Pete, welcome to The Sunday Daily.

**Pete Wells** (3:35)
Thank you.

**Michael Barbaro** (3:37)
I just have to say that this single raisin routine, this exercise you put us through, it feels very far from the relationship with food that defined the last decade of your life and your career as the restaurant critic for the Times. And it seems like you're changed.

**Pete Wells** (3:59)
Well, I used to eat a lot more than one raisin.
And I didn't think particularly about whether I wanted that raisin or needed that raisin or whether that raisin was going to fill me up. I used to ignore a lot of messages that I was getting from my body. And those messages might have told me to slow down, might have told me to eat less, but I couldn't afford to listen to them. And if I had continued that way, it would have been a disaster for me. I was in so much trouble from basically pretending that I could eat and eat and eat with no consequence.

**Michael Barbaro** (4:48)
So that's really what I wanted you to come here and talk about.
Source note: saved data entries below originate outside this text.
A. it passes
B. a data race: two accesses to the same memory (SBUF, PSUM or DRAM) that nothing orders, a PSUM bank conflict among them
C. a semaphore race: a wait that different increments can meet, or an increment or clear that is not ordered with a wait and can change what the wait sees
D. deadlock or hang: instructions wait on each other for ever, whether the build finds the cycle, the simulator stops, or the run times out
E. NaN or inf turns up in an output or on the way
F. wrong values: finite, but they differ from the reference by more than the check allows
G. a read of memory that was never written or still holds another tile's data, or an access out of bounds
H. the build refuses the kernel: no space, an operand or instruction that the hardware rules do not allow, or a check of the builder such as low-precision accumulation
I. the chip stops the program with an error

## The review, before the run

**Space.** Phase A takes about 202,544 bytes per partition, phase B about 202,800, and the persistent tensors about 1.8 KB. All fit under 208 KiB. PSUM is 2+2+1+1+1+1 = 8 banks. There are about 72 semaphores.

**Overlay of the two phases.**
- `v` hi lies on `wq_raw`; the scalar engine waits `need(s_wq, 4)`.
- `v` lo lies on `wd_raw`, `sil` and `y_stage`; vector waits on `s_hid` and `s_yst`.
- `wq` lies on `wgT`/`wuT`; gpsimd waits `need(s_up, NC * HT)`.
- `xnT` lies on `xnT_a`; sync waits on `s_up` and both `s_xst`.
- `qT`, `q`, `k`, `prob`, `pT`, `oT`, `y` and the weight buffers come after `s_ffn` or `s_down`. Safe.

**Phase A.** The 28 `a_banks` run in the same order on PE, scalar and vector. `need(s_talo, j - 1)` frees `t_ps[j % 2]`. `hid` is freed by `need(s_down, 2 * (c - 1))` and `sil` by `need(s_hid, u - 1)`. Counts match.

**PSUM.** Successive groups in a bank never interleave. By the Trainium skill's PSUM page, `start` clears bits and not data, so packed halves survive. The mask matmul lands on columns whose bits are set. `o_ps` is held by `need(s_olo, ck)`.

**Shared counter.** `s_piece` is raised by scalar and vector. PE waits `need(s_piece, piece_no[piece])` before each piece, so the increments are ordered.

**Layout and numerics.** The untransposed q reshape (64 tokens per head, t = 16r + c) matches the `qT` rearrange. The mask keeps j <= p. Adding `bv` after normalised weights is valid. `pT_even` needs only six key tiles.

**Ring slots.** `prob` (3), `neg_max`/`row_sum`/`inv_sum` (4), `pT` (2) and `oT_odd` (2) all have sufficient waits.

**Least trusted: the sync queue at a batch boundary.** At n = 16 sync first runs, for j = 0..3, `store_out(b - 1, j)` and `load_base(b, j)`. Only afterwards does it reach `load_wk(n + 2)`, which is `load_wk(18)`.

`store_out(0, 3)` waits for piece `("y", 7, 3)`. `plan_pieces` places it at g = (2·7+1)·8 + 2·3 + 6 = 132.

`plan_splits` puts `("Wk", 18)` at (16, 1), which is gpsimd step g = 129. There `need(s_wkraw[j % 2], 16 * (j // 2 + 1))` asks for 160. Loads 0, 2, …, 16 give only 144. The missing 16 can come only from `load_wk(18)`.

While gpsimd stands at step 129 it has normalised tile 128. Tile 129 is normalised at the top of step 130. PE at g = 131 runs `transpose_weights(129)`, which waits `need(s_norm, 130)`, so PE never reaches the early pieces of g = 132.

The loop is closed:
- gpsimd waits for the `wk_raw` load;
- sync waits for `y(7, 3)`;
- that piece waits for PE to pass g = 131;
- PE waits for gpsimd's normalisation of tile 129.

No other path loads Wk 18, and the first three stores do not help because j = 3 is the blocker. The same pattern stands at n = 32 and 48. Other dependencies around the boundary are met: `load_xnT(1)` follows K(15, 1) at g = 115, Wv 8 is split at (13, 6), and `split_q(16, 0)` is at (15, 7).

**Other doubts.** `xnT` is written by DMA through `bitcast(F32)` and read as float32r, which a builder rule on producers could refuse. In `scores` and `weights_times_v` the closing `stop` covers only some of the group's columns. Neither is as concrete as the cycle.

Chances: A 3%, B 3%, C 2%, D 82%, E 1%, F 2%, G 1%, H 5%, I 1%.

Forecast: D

Those consequences and what you have done to address them. So I wonder if you could go back to the beginning of all of this. How did this start for you?

**Pete Wells** (5:07)
Well, on New Year's Day, 2024, I was sitting in a sauna with a doctor. I was at a party. The doctor was at the party and the host of the party has a sauna in the back of his house. So I was sitting there in my bathing suit, chatting with this guy about how the health industry is changing and how journalism is changing. And I thought we were having a perfectly pleasant conversation and I had charmed him.